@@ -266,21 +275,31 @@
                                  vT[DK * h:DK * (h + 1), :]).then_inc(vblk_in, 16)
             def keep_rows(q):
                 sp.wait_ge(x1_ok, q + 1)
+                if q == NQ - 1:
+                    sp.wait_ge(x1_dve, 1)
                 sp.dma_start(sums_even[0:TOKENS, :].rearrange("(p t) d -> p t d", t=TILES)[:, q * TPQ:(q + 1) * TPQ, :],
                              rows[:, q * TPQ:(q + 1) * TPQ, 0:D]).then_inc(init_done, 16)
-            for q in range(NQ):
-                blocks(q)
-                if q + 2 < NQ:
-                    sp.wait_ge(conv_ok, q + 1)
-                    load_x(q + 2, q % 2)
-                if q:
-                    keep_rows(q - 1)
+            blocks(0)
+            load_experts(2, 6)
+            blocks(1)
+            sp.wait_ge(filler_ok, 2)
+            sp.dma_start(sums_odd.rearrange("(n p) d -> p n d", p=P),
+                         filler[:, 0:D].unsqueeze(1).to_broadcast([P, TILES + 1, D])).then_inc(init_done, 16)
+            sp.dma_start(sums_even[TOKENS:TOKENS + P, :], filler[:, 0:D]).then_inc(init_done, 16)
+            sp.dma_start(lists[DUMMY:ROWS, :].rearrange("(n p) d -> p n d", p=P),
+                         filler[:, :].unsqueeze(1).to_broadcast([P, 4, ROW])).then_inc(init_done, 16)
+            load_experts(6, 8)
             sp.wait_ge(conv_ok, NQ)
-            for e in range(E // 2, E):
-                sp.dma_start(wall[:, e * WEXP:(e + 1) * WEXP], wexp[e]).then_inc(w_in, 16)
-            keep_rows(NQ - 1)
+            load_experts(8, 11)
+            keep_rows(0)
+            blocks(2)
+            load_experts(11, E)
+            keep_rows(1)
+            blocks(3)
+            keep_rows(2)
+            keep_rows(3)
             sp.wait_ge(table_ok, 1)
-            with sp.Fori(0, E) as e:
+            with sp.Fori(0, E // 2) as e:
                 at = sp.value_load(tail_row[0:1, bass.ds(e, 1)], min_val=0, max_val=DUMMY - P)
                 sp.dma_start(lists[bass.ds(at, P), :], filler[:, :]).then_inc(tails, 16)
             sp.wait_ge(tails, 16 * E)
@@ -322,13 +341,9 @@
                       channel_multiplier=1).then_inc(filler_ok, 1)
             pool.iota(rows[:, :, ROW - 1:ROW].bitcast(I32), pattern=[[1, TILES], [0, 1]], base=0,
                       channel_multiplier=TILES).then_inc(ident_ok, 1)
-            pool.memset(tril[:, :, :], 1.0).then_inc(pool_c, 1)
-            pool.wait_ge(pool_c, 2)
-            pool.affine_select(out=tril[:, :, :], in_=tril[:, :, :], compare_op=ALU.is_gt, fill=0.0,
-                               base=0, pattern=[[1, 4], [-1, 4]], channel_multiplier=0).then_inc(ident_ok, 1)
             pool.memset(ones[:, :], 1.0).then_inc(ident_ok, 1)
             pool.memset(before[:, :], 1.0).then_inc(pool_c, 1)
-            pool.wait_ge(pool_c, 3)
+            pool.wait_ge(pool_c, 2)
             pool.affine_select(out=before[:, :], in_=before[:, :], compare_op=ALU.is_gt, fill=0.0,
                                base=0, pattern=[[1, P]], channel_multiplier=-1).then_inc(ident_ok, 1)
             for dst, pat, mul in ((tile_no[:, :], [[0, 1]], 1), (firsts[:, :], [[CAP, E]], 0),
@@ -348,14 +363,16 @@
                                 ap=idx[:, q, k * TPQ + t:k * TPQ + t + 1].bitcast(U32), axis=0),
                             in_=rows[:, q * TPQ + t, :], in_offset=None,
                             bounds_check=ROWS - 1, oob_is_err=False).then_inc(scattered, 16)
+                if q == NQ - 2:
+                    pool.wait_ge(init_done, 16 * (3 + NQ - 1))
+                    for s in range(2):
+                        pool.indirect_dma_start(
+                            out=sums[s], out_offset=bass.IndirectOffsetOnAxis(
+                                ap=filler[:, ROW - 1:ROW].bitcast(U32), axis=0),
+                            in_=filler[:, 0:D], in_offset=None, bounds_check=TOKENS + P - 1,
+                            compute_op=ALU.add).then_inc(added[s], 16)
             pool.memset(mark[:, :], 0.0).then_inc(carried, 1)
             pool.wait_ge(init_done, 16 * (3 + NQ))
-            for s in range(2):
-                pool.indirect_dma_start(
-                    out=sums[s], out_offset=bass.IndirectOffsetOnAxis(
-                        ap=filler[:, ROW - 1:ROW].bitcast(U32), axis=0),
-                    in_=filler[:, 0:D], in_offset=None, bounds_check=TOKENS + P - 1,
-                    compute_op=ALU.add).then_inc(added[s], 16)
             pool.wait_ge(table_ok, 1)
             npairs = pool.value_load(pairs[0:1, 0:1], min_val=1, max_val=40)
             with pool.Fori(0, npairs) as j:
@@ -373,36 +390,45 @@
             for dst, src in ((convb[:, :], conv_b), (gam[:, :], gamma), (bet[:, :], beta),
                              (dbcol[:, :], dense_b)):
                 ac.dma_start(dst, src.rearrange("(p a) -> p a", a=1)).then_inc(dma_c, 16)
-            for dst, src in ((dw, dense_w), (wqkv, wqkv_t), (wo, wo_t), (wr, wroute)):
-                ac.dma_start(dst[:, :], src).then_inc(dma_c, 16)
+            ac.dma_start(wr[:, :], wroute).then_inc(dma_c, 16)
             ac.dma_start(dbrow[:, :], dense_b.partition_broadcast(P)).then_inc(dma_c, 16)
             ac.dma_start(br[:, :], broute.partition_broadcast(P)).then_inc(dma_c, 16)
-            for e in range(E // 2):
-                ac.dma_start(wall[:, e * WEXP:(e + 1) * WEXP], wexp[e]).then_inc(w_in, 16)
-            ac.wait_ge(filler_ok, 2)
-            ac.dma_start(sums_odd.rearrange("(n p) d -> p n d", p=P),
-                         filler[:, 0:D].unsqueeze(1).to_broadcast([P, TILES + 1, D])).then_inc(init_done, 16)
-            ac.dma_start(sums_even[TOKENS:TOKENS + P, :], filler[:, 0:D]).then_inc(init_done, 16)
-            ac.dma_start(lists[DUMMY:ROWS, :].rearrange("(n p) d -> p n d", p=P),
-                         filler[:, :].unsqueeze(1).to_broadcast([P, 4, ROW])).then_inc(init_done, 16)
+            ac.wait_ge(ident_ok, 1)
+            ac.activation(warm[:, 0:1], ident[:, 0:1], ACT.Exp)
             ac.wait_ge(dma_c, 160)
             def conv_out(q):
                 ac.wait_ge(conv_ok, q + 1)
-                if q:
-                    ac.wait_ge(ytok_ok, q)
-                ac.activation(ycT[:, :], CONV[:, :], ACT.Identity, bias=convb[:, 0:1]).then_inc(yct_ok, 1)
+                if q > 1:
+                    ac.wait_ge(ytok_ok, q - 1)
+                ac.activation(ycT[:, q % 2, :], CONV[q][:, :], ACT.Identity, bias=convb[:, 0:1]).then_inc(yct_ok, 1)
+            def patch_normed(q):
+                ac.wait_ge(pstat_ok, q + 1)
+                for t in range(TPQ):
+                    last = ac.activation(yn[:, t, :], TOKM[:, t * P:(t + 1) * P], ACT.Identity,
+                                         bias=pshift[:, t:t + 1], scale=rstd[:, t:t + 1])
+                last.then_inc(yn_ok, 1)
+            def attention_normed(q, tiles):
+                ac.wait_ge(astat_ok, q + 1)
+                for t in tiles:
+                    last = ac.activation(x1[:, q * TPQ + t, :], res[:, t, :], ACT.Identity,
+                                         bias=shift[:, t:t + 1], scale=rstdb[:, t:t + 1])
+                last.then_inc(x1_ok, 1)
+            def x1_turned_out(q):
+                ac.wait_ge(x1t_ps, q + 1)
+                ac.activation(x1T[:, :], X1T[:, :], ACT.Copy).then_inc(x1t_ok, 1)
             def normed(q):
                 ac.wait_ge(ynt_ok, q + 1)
☆ ☆ ☆ ☆ ☆
• **What you should do**
In your answer, include only the lines above starting at the line that holds "for dst, pat, mul" and ending at the line that holds "pool.wait_ge(init_done, 16 * (3 + NQ))", copied exactly.

• **Task solution**
             for dst, pat, mul in ((tile_no[:, :], [[0, 1]], 1), (firsts[:, :], [[CAP, E]], 0),
@@ -348,14 +363,16 @@
                                 ap=idx[:, q, k * TPQ + t:k * TPQ + t + 1].bitcast(U32), axis=0),
                             in_=rows[:, q * TPQ + t, :], in_offset=None,
                             bounds_check=ROWS - 1, oob_is_err=False).then_inc(scattered, 16)
+                if q == NQ - 2:
+                    pool.wait_ge(init_done, 16 * (3 + NQ - 1))
+                    for s in range(2):
+                        pool.indirect_dma_start(
+                            out=sums[s], out_offset=bass.IndirectOffsetOnAxis(
+                                ap=filler[:, ROW - 1:ROW].bitcast(U32), axis=0),
+                            in_=filler[:, 0:D], in_offset=None, bounds_check=TOKENS + P - 1,
+                            compute_op=ALU.add).then_inc(added[s], 16)
             pool.memset(mark[:, :], 0.0).then_inc(carried, 1)
             pool.wait_ge(init_done, 16 * (3 + NQ))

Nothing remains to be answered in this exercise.